H(alalnya) Minus 2 (hari lagi)

Sesungguhnya postingan ini gak akan membantu sama sekali buat mereka yang penasaran cara ngurus sendiri nikahannya. Ya soalnya surat menyurat gue dibantu urus sama Om gue. Surat menyuratnya Rifky dibantu diurusin Pak RT dan Pak Penghulu.

Yang ajaib adalah semua surat kelar dalam waktu seminggu saja. Itu pun sebagian besar karena nunggu surat pindah nikah gue dari Ciputat ke Bogor. Ajaib lah buat gue, wong googling sana sini katanya bisa makan waktu lebih dari itu.

Sebenernya niatan nikahan itu bulan Desember 2013, all in sekalian resepsi. Kemudian dapat info tambahan dari sesepuh bahwa Desember itu bulan Safar. Sebaiknya tidak mengadakan acara sakral dan semacamnya di bulan Muharram dan Safar. Dan tanggal terdekat dan yang paling memungkinkan di luar kedua bulan itu adalah 3 November. Yang mana itu baru gue ketahui dua minggu sebelum hari H.

*stres*

Setelah panik semalaman, akhirnya mulai bikin list apa aja yang mesti dikerjain. Ngurus surat. Ngurus akad. Ngurus tamu akad. Dan yang paling memakan waktu ya memang ngurus surat menyurat. Gue gak bisa ngasih kepastian ke penyewaan baju dan make up dan tempat kalau surat menyurat belum kelar.

Dua minggu belakangan ini yang paling santai dan sabar ya siapa lagi kalau bukan calon suami. Entah berapa kali gue ajak berantem gara-gara beda persepsi prioritas. Dia santai, gue harus plek ketiplek sesuia rencana dan jadwal. Maklum, control freak. Dia, bukan gue.

APALO?

Minta contoh pengumuman nikahan udah dari beberapa bulan yang lalu ke Imam dan Maradilla, temen-temen di Twitter. Kemudian kami serahin ke salah satu teman baik yang memang juara kemampuan disainnya dan cepet kerjanya, Jui.

Trus apaan yang diurus sendiri? Rifky bolak balik ke kantor pemerintahan buat janjian sama Penghulu dan lain-lain. Muter-muter Bogor nyari mesjid.
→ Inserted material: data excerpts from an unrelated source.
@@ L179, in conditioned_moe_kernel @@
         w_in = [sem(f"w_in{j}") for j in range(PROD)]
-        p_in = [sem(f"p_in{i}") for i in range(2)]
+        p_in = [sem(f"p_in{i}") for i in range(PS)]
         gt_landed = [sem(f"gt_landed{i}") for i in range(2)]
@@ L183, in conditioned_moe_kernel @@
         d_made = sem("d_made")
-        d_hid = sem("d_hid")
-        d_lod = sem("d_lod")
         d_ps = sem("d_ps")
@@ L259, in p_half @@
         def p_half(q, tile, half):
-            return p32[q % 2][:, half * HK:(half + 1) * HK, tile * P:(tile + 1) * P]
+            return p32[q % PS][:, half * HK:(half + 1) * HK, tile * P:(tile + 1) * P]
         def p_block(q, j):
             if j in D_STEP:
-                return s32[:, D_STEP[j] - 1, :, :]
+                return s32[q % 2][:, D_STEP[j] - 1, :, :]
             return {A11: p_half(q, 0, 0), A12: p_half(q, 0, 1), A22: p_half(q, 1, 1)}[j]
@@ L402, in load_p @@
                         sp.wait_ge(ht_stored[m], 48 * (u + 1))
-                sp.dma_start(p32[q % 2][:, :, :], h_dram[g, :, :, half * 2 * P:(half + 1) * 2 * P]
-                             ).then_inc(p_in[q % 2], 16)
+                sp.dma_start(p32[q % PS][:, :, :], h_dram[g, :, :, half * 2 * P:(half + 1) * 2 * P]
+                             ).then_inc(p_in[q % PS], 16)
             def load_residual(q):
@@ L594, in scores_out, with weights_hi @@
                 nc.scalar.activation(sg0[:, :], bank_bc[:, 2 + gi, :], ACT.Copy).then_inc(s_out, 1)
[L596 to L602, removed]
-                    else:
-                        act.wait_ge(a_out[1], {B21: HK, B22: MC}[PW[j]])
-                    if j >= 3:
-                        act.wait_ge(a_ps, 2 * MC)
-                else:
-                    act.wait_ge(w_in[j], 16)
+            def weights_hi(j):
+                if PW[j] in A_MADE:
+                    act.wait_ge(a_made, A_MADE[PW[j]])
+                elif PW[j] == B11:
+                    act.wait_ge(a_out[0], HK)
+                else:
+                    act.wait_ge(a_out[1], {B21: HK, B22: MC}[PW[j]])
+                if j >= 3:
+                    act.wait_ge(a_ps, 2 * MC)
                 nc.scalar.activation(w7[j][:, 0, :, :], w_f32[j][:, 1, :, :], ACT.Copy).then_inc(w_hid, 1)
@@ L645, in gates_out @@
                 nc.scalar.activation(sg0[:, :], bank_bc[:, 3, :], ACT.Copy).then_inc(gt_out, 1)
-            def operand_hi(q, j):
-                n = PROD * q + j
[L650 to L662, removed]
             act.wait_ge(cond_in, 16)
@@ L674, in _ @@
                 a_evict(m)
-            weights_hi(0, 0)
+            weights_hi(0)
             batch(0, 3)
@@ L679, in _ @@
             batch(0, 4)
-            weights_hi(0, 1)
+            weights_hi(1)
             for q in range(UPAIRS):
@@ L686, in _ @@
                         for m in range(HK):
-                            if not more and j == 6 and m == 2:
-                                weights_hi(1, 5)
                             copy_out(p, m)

Nyaris berantem sama salah satu dedengkot KUA di Bogor karena dimintai uang jasa lebih dari dua juta rupiah dengan alasan orang itu kudu ngatur jadwal karena ada beberapa puluh pasang pengantin yang harus dinikahkan weekend ini.

YATRUSAPAURUSANGUE!

Eh kemudian dapat penghulu yang ternyata adalah tetangga rumah dengan biaya gak sampai seperempat yang diminta sama Kepala KUA ………ganteng tadi (no cursing, Nit. No cursing)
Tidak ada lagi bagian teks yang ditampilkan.